基本的に、NISMOやオーテックも、電気制御など電気駆動部分に標準車との違いはない。だが、外観がよりスポーティであったり、上質であったりし、内装も外装に合わせて雰囲気を盛り立てている。
いまだにEVはどれも一緒で楽しくないと思われがち
EVにNISMOやオーテックという仕様を設定することは、EVがより浸透し、エンジン車の時代と同じように消費者の志向に合った選択肢が求められるようになった証といえる。実際NISMOとオーテックは乗り心地は同じで、運転操作に対する応答がより的確になり、運転の醍醐味をいっそう味わうことができる。

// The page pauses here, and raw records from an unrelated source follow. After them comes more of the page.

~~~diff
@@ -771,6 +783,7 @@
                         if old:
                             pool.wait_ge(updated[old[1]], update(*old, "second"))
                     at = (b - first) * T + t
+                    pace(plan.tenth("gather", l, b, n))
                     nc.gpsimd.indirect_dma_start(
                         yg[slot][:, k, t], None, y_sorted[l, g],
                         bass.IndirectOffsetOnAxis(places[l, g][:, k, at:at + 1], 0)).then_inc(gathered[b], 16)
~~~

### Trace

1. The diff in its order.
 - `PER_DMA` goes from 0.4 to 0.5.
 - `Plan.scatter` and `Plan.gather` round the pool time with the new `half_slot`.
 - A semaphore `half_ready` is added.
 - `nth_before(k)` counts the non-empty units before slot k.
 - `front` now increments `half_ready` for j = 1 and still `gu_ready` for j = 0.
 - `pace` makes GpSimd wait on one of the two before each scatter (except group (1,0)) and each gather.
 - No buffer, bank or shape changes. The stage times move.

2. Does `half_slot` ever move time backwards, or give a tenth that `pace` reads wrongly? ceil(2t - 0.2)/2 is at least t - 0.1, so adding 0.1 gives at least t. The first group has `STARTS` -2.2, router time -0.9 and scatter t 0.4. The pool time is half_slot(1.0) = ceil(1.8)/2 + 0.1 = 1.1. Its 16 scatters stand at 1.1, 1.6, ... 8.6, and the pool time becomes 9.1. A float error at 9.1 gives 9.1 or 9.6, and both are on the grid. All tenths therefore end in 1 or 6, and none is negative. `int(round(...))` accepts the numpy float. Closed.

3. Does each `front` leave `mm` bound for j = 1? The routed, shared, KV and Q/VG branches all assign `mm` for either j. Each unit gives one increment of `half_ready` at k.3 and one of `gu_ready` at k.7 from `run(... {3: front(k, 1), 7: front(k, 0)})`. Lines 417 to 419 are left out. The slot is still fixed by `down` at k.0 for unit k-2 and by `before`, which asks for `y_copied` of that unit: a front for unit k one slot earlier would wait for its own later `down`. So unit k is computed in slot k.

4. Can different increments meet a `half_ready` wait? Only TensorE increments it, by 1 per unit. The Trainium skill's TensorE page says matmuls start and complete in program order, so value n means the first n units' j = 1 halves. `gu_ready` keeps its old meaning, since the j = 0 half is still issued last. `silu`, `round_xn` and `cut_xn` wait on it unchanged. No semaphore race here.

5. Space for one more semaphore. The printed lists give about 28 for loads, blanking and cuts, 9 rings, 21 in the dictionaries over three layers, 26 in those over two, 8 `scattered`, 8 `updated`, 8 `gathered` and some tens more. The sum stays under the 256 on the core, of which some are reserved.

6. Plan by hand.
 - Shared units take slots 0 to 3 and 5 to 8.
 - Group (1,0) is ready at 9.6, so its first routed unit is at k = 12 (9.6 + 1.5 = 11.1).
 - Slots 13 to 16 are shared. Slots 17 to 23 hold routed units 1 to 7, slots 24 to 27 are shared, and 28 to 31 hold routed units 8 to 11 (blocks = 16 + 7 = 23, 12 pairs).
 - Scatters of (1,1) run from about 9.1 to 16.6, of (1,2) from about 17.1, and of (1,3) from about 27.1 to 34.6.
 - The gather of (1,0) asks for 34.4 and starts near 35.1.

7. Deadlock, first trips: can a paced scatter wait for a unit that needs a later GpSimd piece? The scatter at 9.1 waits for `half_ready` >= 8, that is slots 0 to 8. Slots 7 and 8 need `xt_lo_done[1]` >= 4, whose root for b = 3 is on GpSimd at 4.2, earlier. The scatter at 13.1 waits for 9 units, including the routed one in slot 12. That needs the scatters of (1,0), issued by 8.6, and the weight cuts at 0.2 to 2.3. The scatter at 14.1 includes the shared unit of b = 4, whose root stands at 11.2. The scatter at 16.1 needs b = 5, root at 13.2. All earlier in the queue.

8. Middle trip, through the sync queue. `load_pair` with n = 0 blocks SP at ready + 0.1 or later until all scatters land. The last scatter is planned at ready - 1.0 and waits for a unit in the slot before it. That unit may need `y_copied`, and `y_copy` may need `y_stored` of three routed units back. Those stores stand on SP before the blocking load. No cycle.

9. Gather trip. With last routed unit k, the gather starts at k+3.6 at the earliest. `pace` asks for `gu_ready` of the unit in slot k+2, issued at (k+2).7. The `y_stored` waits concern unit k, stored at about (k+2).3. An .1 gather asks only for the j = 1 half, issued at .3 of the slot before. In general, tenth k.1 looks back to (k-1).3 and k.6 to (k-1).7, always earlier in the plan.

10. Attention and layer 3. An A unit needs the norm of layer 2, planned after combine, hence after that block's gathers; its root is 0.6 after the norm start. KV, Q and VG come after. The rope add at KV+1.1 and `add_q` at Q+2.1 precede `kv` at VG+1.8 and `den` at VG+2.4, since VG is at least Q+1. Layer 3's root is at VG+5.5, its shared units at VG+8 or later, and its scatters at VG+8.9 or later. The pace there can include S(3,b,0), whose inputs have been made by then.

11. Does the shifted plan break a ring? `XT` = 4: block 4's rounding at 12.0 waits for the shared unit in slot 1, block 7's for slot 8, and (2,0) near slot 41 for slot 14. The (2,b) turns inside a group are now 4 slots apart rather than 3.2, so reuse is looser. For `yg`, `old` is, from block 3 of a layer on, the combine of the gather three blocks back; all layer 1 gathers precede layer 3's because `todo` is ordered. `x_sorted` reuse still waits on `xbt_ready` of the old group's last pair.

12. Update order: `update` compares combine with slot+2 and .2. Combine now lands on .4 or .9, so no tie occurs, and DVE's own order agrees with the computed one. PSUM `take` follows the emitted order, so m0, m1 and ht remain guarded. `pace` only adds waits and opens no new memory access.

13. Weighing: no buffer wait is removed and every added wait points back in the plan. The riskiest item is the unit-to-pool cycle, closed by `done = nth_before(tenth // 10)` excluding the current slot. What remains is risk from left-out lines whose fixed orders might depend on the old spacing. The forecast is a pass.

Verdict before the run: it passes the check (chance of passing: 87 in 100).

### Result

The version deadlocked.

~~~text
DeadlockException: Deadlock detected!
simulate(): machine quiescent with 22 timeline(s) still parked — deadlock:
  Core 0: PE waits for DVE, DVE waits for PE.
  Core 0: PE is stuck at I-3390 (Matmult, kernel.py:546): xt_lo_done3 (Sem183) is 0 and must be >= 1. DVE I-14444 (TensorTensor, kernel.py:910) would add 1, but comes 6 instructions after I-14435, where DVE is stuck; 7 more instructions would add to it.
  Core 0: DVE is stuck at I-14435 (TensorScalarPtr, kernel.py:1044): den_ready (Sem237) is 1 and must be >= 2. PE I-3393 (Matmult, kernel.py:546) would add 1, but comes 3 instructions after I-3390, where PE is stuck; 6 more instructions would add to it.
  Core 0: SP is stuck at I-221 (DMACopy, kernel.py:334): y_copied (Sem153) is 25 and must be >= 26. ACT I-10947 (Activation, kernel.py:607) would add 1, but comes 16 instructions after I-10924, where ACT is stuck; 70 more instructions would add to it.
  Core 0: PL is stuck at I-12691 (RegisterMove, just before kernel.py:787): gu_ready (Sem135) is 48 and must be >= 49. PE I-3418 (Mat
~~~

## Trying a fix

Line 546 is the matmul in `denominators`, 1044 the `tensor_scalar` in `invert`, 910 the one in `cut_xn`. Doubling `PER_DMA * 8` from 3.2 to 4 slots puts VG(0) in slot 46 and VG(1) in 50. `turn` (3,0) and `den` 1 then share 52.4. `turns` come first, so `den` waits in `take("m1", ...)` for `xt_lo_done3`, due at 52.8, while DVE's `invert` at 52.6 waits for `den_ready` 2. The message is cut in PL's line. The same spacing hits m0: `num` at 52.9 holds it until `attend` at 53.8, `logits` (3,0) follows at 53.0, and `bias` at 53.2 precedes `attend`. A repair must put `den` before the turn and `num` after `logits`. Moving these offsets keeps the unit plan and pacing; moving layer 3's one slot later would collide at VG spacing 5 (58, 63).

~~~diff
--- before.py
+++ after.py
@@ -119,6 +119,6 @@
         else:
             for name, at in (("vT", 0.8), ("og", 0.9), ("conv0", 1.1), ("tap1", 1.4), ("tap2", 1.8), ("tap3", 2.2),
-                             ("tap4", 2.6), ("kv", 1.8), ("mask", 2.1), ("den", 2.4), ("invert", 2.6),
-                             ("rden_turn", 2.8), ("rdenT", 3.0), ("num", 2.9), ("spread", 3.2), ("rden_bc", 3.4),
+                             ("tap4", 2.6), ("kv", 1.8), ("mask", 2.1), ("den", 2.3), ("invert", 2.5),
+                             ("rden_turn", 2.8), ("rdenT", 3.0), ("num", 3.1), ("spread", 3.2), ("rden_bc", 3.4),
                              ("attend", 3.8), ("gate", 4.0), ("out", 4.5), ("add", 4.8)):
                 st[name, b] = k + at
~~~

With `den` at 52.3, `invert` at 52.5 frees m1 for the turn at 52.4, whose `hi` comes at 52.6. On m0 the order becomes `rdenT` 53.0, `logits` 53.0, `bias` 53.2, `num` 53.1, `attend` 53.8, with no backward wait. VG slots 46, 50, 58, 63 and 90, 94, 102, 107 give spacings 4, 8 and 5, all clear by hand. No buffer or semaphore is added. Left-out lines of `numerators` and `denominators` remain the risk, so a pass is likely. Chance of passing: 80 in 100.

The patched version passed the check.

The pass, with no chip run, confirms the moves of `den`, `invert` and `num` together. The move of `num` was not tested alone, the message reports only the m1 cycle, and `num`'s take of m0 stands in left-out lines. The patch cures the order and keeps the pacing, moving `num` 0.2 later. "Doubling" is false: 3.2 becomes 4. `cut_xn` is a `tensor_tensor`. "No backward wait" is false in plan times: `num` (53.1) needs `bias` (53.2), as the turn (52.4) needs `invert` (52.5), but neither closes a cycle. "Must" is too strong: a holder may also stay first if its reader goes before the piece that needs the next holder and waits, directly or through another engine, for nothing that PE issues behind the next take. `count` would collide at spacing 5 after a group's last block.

EVというと、一般的にどれもモーターという画一的な動力を使うので乗り味は同じになり、運転がつまらなくなるのではないかといった思い込みで話す人が多い。エンジンのように、DOHCだとかターボだとかといった、見た目の違いがないからだ。
しかし、電気はコンピュータでいかようにも制御を変えることができる。電流や電圧を変えることで、出力やトルク特性をプログラムで変更できるのだ。見た目は同じモーターでも、制御の違いで出力を2倍にすることも簡単だ。
つまり何が肝心かといえば、設計者や開発者がそのEVをどのような位置づけの、どのような乗り味のクルマにしたいかという狙いが明確でなければならない。電気はデジタル制御で、設計数値の通りモーターを動かすことができる。だから目標値が明確でなければ、逆によいEVはつくれないのである。
あわせて、出力と回生の調和をどうするかが、エンジン車にはない新しい要素だ。これを使うことで、アクセルペダルのみによるワンペダルでの加減速をすることができ、加速だけでなく減速の様子も制御で変更できる。なおかつそれをモード設定の選択肢にして、加減速に強弱を選べるようにすることもできる。
つまり、EVはエンジン車以上に多彩な走りを演出できるのであり、また同じEVでも、モード設定によって持ち味の異なる運転感覚を味わうことができるのである。当然、それに応じたシャーシ性能も必要になるだろう。